Every line containing "bhkd" should be copied out. Go through the entries and find them.

═══ RECORD EXCERPTS ═══

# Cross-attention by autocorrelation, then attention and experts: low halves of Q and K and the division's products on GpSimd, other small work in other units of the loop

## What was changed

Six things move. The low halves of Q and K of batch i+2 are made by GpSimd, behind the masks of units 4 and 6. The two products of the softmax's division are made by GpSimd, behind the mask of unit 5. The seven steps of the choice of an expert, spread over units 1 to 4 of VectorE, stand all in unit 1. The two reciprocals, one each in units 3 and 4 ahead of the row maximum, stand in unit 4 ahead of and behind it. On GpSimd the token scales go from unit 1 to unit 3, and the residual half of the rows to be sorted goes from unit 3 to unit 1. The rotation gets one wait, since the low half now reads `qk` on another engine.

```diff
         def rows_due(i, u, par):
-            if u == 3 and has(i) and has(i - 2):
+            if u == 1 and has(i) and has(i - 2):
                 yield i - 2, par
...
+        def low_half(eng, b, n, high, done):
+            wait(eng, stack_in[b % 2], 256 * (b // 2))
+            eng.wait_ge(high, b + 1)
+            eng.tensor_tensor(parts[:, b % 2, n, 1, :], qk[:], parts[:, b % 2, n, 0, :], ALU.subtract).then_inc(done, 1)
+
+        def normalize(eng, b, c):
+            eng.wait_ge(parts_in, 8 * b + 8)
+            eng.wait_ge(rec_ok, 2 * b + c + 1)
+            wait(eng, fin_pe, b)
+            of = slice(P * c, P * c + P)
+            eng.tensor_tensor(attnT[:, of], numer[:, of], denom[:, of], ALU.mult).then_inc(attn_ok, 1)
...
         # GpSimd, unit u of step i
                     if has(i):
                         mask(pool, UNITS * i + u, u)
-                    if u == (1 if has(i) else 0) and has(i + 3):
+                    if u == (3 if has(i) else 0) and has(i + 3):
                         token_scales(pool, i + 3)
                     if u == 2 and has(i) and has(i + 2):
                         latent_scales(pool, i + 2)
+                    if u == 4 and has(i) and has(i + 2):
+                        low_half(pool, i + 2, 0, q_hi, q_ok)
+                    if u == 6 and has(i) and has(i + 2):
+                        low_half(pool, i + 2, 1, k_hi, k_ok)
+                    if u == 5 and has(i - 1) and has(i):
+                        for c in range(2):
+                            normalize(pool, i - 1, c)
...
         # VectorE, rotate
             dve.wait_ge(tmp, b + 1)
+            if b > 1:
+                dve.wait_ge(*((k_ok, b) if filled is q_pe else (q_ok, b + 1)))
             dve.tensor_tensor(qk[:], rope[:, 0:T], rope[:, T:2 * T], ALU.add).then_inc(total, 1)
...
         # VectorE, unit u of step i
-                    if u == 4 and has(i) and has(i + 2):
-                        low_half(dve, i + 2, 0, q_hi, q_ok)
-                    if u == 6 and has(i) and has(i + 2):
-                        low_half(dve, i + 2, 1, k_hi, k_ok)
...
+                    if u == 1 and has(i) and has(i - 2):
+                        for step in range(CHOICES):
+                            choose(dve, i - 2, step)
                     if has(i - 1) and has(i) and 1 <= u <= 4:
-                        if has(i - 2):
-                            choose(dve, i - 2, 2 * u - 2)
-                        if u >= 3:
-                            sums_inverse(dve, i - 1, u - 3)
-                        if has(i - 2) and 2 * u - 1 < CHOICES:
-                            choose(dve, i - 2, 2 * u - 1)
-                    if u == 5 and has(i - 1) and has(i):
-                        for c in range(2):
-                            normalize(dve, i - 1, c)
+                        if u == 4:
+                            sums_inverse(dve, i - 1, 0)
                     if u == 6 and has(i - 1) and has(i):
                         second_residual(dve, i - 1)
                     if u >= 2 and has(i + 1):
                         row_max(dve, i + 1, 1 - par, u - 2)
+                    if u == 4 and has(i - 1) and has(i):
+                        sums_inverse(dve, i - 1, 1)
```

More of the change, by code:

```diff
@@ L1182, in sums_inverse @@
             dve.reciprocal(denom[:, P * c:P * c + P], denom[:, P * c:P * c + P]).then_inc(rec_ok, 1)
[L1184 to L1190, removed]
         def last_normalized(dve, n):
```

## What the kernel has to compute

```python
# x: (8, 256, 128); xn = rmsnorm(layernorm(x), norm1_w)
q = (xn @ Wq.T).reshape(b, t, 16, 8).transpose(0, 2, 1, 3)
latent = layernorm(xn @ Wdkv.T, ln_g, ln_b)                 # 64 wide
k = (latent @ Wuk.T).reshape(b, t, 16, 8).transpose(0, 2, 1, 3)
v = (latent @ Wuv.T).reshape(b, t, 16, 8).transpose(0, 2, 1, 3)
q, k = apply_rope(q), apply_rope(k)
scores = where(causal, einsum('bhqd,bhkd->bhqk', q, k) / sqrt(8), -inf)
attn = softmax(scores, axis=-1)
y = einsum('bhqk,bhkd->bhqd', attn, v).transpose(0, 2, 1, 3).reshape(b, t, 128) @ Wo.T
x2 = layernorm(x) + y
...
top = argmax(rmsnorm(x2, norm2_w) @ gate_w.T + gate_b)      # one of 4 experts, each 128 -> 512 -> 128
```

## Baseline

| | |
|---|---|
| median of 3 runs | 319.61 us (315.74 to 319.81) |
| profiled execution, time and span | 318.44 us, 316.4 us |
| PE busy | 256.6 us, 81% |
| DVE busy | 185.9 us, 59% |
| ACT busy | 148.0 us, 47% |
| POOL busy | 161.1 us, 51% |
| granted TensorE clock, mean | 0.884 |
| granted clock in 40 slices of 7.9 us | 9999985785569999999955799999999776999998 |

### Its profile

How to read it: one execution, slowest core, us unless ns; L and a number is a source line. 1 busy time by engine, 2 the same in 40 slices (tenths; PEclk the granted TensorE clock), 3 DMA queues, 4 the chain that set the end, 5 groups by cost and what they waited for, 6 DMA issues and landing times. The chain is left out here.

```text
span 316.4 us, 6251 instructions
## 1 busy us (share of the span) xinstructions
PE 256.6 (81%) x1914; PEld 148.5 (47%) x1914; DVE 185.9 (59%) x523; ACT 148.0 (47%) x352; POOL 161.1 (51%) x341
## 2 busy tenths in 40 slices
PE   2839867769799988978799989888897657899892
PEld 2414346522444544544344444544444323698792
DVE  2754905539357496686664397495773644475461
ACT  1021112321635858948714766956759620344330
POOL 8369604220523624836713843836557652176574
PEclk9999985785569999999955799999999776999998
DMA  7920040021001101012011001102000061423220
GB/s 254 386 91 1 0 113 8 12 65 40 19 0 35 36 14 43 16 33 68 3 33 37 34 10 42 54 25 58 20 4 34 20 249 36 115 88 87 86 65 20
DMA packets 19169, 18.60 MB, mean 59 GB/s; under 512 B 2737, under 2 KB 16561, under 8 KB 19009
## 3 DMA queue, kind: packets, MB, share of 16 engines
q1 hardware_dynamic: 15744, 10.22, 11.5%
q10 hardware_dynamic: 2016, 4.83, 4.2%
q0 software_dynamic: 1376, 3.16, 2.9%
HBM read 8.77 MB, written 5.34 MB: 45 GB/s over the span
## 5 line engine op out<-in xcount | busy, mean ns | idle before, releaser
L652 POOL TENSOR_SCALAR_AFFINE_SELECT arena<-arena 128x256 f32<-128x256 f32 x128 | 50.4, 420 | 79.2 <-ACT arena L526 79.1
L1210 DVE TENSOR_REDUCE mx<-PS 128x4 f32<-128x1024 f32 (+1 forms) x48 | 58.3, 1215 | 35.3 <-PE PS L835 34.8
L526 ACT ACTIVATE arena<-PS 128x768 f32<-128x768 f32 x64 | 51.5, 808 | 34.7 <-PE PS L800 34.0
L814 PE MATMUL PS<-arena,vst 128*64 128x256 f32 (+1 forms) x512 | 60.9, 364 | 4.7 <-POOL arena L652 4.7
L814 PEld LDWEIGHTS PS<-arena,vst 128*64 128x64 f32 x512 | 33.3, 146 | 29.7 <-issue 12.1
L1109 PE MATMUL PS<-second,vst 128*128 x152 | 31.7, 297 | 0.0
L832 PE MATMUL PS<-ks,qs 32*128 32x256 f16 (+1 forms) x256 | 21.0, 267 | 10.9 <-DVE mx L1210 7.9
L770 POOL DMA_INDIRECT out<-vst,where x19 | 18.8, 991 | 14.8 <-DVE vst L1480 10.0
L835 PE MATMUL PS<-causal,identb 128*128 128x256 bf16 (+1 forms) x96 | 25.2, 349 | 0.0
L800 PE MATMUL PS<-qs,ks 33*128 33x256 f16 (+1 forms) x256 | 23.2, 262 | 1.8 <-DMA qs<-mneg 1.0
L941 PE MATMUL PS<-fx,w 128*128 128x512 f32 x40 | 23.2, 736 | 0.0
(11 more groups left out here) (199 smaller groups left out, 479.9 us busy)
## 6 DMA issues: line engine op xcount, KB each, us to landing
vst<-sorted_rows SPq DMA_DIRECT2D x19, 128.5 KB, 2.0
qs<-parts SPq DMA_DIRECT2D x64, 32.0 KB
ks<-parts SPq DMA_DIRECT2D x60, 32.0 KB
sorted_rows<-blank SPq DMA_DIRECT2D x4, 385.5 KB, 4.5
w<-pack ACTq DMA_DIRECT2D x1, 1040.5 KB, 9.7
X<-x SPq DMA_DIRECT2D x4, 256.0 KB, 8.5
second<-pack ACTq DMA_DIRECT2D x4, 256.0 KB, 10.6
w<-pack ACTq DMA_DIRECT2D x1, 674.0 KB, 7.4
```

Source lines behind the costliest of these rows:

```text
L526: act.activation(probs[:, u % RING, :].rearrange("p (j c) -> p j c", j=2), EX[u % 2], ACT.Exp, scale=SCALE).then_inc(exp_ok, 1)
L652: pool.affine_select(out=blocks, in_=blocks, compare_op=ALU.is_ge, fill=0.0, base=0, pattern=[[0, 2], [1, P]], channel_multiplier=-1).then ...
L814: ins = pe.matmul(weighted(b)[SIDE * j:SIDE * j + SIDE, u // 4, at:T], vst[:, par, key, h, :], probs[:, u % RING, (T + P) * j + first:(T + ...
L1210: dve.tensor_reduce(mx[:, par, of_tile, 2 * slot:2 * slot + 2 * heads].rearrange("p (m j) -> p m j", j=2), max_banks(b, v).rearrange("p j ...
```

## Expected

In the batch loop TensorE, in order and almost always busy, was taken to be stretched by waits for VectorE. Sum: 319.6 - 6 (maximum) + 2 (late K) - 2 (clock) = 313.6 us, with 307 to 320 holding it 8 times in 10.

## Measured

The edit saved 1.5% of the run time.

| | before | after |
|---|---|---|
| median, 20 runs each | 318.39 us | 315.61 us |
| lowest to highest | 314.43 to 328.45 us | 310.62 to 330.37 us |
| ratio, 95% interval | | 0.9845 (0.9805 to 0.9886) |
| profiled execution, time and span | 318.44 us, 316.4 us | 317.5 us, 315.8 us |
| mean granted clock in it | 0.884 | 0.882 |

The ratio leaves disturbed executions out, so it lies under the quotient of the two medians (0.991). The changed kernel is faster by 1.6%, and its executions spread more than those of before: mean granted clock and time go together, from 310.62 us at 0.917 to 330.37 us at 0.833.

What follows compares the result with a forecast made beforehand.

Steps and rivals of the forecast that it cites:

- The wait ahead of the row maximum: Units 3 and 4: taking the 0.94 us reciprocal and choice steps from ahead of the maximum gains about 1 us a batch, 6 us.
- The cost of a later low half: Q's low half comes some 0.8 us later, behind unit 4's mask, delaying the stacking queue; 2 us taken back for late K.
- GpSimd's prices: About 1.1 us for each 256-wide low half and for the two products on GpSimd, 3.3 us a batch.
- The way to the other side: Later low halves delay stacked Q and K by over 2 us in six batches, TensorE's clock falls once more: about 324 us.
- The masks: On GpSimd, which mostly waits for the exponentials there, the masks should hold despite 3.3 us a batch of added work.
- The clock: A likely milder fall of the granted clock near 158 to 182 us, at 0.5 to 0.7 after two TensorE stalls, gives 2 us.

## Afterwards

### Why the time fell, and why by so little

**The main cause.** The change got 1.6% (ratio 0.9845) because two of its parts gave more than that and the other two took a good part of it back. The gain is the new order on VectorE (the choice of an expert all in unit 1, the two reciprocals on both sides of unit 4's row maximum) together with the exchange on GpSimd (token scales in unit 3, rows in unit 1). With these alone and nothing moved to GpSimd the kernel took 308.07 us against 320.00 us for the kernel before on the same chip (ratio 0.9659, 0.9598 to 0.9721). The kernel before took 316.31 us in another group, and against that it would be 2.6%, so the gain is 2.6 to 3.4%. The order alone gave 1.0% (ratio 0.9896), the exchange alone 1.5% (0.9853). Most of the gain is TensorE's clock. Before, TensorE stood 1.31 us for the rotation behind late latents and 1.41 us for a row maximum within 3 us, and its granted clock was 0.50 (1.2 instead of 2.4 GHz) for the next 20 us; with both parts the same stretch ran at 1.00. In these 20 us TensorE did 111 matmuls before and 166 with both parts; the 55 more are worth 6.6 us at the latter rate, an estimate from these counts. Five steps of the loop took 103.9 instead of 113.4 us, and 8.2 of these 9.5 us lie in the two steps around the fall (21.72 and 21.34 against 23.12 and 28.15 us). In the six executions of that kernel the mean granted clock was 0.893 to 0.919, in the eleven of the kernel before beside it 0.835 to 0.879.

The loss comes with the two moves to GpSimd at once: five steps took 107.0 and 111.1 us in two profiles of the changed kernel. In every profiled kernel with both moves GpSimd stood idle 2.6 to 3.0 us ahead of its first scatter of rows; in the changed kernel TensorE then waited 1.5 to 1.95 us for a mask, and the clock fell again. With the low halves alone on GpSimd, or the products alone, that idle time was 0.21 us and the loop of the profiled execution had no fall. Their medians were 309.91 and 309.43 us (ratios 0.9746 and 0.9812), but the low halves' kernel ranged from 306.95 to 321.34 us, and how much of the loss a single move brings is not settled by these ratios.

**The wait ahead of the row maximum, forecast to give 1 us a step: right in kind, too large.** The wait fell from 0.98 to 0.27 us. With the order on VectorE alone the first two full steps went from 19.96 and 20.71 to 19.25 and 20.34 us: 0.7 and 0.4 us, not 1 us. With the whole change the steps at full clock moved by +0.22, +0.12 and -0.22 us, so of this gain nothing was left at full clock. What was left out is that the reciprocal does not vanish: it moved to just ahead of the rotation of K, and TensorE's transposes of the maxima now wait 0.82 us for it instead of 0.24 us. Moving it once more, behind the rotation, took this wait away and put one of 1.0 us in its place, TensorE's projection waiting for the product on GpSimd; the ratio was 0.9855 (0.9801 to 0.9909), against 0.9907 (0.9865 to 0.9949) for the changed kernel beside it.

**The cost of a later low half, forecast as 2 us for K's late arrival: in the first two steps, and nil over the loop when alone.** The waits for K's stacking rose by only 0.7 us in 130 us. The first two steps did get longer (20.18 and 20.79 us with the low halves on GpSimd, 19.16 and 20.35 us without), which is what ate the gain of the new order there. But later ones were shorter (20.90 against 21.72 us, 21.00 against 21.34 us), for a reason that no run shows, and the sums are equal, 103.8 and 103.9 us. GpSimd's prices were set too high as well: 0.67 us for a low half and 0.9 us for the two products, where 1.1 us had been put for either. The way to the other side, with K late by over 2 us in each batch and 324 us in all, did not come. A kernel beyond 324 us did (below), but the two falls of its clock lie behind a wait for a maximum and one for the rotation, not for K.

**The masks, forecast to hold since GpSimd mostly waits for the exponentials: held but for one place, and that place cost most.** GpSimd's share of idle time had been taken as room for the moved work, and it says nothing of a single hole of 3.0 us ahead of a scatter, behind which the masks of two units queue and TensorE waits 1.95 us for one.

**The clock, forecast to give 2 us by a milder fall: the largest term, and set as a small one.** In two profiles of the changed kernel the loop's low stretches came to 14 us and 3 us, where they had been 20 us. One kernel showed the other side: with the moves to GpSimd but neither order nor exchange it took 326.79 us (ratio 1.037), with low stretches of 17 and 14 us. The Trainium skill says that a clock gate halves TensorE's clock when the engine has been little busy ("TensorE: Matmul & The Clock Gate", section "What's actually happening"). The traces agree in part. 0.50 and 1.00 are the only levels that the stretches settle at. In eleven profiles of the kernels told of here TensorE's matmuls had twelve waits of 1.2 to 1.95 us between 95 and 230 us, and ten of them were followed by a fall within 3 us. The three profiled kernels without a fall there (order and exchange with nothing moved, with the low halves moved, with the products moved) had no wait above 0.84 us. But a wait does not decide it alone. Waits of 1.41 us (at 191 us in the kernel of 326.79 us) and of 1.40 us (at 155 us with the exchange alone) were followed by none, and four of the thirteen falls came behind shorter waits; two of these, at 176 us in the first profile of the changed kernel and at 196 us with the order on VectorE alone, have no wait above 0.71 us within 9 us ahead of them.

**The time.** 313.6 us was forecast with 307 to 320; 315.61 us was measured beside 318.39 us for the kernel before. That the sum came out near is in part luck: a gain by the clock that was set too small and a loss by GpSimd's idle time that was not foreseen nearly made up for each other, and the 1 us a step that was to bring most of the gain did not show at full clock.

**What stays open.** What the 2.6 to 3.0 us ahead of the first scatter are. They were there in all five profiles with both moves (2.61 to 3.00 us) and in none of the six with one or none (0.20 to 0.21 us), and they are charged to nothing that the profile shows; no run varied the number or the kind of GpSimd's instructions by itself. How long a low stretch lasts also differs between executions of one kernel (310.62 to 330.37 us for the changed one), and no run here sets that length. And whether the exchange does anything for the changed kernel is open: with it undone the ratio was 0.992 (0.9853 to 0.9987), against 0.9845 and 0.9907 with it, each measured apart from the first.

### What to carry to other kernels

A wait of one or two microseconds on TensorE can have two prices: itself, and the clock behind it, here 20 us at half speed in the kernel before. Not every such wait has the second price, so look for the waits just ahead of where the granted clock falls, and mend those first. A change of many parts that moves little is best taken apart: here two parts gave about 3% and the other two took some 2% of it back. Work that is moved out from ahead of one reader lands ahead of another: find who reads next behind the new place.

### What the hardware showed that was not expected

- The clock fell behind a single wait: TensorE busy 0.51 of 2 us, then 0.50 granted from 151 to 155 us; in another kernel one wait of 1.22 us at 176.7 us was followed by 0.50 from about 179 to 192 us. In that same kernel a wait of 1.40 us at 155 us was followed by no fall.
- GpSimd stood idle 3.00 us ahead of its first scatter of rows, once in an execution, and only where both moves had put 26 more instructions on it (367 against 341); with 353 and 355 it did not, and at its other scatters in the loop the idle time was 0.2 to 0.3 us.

═══

● RESULT BELOW:
scores = where(causal, einsum('bhqd,bhkd->bhqk', q, k) / sqrt(8), -inf)
y = einsum('bhqk,bhkd->bhqd', attn, v).transpose(0, 2, 1, 3).reshape(b, t, 128) @ Wo.T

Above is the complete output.